There's a practical implication for spectrum policy and infrastructure investment too. Realistic channel models underpin spectrum auctions, interference analysis, and regulatory decisions about how densely networks can be deployed. If those models can be generated quickly and accurately for arbitrary environments using the approach described here, regulators and operators would have far better tools to answer questions like: what's the realistic coverage of a mmWave small cell in a mixed-use urban block? How much interference can a dense indoor deployment tolerate?

What's Next

The authors are transparent about what this first version doesn't yet address. The statistics computed here are first-order: delay spread, angular spread, and gain distribution. Second-order statistics — things like the rate of change of these quantities, their autocorrelation in time, or cross-correlations between delay and angular spread — are left explicitly for future work. Those quantities matter for link adaptation and handover decisions, so their inclusion would substantially widen the model's applicability.

The birth-death process of MPCs — the fact that individual signal paths appear and disappear as objects move in the environment — is handled here by selecting top-$M$ paths at each step and accepting that different physical paths may occupy those slots at different times. This is practically reasonable but theoretically imprecise: the model isn't tracking which physical reflector each path corresponds to. A future extension using path-tracking algorithms or persistent labeling across time steps could improve physical interpretability, especially in environments with clearly identifiable reflectors like buildings and vehicles.

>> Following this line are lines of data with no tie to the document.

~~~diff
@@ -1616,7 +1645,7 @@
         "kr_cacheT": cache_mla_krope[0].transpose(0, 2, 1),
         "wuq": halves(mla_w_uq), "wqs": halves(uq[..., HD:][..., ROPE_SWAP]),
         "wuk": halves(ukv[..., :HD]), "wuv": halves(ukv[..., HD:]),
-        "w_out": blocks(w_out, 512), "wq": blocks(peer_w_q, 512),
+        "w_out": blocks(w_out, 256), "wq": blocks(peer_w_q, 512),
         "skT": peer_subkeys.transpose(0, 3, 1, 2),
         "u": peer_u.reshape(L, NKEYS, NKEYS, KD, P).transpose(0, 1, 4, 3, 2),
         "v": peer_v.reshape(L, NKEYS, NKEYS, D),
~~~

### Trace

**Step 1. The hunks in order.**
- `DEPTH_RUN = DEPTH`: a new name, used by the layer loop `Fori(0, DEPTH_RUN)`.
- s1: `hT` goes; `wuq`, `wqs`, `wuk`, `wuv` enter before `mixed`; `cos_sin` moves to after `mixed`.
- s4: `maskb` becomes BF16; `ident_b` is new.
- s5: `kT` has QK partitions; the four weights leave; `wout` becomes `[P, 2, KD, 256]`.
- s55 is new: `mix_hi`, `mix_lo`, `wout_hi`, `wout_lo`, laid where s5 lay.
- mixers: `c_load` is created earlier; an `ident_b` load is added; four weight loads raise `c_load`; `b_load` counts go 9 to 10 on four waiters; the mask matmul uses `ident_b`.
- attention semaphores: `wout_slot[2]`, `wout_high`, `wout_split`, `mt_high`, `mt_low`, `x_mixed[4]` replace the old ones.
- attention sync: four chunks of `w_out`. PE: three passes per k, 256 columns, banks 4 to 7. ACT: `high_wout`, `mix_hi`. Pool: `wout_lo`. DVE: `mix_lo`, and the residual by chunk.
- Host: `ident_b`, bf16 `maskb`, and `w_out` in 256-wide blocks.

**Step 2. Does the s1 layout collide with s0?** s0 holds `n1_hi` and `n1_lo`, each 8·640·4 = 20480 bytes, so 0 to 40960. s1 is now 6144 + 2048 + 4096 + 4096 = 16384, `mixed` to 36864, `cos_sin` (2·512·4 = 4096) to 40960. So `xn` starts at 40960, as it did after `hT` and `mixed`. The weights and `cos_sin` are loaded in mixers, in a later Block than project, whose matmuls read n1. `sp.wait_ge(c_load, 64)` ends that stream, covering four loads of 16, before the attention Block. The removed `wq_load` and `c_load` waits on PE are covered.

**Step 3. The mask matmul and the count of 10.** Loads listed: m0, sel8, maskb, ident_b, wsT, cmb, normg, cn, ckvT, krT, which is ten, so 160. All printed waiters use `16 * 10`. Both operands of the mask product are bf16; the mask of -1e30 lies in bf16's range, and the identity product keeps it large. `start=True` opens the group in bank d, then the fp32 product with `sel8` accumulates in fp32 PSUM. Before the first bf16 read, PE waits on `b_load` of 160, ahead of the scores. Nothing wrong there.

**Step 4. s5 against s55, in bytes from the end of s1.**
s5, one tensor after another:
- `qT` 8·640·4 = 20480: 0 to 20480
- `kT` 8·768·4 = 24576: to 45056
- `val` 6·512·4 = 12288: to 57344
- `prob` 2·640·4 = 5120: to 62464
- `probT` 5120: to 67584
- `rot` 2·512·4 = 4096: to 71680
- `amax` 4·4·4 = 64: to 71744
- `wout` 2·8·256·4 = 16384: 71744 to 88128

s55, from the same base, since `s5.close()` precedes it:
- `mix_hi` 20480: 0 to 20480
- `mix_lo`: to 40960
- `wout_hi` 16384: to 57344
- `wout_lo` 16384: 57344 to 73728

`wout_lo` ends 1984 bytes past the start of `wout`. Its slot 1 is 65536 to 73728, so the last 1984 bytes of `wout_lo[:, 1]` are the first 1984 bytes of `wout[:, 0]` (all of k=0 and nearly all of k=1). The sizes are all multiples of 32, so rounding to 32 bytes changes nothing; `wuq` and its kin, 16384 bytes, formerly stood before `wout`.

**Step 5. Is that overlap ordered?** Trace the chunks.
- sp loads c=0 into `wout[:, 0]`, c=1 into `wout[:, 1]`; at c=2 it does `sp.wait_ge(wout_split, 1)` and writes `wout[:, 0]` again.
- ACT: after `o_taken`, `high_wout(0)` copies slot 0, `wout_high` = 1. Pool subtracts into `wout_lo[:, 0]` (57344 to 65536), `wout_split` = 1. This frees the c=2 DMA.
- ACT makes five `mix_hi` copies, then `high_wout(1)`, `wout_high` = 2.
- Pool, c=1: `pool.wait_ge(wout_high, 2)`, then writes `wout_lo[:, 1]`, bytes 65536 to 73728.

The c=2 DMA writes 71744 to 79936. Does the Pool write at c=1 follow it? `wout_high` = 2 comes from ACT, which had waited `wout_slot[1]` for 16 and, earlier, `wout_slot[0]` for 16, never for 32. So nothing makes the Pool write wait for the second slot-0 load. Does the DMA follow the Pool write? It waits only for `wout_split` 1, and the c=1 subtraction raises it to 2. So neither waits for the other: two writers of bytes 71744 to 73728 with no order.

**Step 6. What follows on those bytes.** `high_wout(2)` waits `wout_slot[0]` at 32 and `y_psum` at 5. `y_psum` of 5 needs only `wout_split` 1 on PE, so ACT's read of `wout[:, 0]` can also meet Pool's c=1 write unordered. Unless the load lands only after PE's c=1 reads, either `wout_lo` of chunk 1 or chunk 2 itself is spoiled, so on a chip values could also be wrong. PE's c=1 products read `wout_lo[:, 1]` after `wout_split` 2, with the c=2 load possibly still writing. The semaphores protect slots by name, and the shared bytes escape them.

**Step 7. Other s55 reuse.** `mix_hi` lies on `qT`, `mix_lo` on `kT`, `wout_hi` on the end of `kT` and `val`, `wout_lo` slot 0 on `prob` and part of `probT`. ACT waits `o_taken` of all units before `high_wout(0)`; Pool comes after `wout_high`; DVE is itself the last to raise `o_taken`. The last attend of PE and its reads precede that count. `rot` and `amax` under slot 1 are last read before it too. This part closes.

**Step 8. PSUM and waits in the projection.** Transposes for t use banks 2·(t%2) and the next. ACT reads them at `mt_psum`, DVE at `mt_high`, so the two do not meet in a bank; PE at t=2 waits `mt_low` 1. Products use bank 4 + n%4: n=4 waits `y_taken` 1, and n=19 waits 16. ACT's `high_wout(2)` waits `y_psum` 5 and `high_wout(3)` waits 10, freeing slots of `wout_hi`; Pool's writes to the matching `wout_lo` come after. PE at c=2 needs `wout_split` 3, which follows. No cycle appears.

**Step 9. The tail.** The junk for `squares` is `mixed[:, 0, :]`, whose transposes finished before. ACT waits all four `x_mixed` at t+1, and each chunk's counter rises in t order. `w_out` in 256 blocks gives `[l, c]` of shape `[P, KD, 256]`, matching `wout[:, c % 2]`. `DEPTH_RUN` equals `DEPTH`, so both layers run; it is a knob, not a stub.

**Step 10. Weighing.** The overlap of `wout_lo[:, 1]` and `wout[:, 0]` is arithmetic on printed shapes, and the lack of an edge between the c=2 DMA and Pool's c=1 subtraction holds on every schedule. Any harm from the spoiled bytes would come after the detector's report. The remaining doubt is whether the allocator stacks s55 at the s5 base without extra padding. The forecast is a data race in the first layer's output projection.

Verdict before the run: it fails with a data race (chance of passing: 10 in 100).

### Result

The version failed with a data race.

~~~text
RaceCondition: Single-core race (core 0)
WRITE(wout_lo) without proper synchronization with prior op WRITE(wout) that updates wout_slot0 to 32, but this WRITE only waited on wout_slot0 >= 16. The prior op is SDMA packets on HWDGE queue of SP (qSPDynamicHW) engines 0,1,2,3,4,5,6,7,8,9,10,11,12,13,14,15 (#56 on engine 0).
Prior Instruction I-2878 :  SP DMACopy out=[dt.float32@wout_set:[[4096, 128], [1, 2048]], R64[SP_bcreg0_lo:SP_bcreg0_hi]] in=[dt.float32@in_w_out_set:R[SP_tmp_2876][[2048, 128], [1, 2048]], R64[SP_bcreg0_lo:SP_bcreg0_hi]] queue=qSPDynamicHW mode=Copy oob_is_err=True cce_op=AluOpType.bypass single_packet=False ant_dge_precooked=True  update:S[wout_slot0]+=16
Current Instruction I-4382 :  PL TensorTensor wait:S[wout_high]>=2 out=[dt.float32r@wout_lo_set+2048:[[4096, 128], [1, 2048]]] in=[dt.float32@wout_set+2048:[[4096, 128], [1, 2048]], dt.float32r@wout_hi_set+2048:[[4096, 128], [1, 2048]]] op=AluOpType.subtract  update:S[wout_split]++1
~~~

The ray-tracing validation, while rigorous, was conducted in a single urban area (Logan, Utah). Generalizing across dramatically different propagation environments — dense urban canyons, indoor factories, sub-urban campuses — would require either retraining or demonstrating transfer learning capability. The modular graph-plus-statistics-loss framework looks well-suited to transfer, but that remains to be tested.

Finally, the computational cost of TNTF relative to baselines isn't reported in detail in the paper's current form. For a solution to be adopted in real network planning pipelines, the training and inference time must compare favorably not just to deterministic ray-tracing (where any ML model will win easily) but also to leaner statistical tools. That comparison would sharpen the case for deployment.

None of these limitations diminish what's been achieved. Building a wireless channel model that is simultaneously physically grounded, statistically faithful, computationally tractable, and capable of handling the messy variability of real propagation environments is genuinely hard. The TNTF model makes a credible step toward all four of those goals at once — and in doing so, sketches what realistic ML-aided network design might look like as we move toward 6G and beyond.